More concretely, you might think of the sender transmitting only four data points:
- A UTXO outpoint (describing
tx0) - The initial locktime of the first backup transaction,
tx1 - A vector of transaction outputs (describing each
tx_n.output[0]) - A vector of BIP340 signatures (proving each
tx_nwas signed by the key server)
The receiver reconstructs the remainder of the backup transactions, filling in the blanks with the sender’s data once they have validated critical properties, such as “the most recent TX must pay a reasonable amount to Bob’s address” or “the locktimes must be a reasonable time in the future”. The transaction construction logic may also be versioned, to encourage compatibility as the protocol changes over time.
If all signatures pass verification, then Bob knows his statecoin is spendable because he built the backup transactions using a procedure he knows to be safe. If the sender’s backup transactions deviate from the prescribed structure in any way, the receiver’s transactions won’t match and TX signature verification will fail.
This approach hardens the receiver’s implementation against malicious transaction design by taking away the sender’s ability to give badly designed transactions in the first place, thus eliminating large classes of attacks (including all of the attacks in this report) which are dependent on the flexibility of input currently available to the statecoin sender.
No new risk is introduced to the sender, as long as they follow the same strict TX-construction procedure when signing the backup transaction.
Conclusion
This set of vulnerabilities is a lesson in how difficult it is to manually validate signed Bitcoin transactions from untrusted sources. There are simply too many variables at play for most implementations to keep up with.

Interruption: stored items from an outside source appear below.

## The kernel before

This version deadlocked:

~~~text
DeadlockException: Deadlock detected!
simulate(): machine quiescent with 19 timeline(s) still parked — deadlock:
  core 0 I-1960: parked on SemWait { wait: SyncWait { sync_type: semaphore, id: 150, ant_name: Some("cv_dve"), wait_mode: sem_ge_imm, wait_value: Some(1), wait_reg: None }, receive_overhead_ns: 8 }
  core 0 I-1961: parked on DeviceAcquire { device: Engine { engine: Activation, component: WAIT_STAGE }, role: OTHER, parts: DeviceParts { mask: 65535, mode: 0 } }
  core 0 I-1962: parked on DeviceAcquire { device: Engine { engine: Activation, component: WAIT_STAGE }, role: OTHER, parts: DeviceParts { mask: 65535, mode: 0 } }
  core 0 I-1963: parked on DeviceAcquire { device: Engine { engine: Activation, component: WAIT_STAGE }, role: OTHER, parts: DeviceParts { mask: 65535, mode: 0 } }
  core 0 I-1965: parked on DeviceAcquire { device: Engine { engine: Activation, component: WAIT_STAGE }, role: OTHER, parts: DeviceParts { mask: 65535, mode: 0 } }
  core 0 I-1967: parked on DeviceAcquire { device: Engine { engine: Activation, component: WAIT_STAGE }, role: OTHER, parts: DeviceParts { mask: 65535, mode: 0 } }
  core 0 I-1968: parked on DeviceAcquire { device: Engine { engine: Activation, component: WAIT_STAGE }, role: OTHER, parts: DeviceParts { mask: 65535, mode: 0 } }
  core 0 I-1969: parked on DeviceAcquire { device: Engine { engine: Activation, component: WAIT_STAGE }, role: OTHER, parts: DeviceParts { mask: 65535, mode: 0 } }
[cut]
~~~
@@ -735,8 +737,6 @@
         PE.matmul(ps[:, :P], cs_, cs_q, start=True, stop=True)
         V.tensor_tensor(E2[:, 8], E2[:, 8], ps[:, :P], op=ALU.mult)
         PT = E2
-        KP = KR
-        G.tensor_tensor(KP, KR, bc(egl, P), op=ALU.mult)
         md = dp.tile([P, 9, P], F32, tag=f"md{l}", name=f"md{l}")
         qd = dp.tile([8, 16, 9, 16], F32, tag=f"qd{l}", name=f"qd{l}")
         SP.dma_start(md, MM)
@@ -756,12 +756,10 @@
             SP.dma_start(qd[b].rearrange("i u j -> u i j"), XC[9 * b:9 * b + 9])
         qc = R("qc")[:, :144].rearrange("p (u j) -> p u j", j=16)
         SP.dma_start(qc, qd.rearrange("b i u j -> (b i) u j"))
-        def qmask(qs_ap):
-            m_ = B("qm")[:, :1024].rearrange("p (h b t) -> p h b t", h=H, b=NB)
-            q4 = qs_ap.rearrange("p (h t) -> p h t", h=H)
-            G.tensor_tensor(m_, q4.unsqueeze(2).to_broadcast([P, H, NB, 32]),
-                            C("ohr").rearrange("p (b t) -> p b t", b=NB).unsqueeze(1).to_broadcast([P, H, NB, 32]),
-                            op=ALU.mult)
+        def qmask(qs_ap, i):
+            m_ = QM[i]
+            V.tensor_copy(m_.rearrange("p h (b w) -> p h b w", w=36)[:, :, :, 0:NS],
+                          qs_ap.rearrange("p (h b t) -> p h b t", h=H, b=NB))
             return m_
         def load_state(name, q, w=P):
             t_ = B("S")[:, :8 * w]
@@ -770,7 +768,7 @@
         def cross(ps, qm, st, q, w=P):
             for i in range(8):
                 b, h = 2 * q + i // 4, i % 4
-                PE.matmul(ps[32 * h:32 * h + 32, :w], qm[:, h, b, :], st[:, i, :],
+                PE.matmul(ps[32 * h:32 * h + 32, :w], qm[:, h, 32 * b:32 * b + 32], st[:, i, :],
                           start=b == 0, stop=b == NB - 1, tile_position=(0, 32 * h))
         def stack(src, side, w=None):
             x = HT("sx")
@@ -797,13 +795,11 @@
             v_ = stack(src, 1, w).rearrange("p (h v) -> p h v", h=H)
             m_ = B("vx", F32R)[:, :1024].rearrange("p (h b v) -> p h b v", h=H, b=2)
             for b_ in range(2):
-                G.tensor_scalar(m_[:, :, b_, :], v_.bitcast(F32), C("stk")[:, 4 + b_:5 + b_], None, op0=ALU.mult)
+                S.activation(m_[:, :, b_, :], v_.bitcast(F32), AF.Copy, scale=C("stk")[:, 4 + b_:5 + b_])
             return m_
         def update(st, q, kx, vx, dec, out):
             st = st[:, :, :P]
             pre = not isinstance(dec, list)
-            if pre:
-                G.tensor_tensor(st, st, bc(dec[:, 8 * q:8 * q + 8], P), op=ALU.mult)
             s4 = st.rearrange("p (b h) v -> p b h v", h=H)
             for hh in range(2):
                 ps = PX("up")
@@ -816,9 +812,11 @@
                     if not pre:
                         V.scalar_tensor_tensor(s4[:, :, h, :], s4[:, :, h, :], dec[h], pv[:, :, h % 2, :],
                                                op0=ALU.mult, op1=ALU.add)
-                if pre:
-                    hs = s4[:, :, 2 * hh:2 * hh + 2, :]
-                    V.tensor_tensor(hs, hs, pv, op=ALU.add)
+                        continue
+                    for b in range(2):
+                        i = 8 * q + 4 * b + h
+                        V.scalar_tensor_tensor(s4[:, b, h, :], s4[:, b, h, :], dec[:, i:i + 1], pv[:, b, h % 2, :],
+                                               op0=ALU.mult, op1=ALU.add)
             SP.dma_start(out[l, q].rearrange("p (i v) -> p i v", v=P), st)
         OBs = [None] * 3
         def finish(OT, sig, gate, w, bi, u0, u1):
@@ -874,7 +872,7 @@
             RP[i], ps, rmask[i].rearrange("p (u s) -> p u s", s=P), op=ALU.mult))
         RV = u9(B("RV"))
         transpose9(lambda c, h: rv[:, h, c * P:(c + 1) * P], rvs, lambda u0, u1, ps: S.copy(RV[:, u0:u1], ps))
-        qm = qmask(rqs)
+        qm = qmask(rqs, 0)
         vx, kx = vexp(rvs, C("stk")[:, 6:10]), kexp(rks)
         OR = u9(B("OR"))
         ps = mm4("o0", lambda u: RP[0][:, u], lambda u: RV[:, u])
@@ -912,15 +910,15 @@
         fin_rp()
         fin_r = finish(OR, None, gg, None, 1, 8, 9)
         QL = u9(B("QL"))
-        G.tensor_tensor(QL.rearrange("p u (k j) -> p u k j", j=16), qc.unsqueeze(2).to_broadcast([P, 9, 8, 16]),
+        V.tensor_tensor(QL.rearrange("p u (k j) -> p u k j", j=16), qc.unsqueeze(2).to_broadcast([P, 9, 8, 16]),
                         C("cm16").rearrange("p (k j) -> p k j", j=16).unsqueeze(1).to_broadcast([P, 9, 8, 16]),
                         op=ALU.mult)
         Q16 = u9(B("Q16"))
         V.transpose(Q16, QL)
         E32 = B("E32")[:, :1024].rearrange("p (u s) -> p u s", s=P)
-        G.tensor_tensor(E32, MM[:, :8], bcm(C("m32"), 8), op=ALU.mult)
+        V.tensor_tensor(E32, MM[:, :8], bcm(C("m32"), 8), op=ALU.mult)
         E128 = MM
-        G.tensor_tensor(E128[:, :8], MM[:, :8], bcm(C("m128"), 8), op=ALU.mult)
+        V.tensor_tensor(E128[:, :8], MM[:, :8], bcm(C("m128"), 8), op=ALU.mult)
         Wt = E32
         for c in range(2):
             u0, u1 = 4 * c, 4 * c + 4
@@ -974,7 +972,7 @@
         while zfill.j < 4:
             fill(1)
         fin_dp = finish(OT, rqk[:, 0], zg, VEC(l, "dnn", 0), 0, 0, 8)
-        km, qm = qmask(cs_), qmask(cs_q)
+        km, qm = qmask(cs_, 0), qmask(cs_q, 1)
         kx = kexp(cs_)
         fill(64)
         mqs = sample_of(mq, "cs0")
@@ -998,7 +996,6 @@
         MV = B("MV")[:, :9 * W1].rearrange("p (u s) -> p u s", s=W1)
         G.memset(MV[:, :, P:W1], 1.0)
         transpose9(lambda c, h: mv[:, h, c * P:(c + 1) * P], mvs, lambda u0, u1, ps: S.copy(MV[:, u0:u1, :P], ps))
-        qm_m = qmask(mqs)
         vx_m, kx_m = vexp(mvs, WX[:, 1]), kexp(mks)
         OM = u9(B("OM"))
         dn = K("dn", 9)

A safe rule-of-thumb for multi-party Bitcoin transaction protocols, especially L2 protocols which operate off-chain, is to reduce as much as possible the quantity of information transmitted between parties. Not only does this improve efficiency of the protocol, but more importantly, we can reduce the amount of data each party needs to validate, limiting attack surface.
Ideally, the parties of a Bitcoin protocol should be imbued with shared knowledge of how to conduct themselves (e.g. how to construct backup transactions) without the need to communicate that information (e.g. without sending fully serialized TXs back and forth). Even the slightest deviation from the agreed protocol (e.g. a maliciously built TX) should be caught with a bare minimum of validation, such as a Schnorr signature verification check.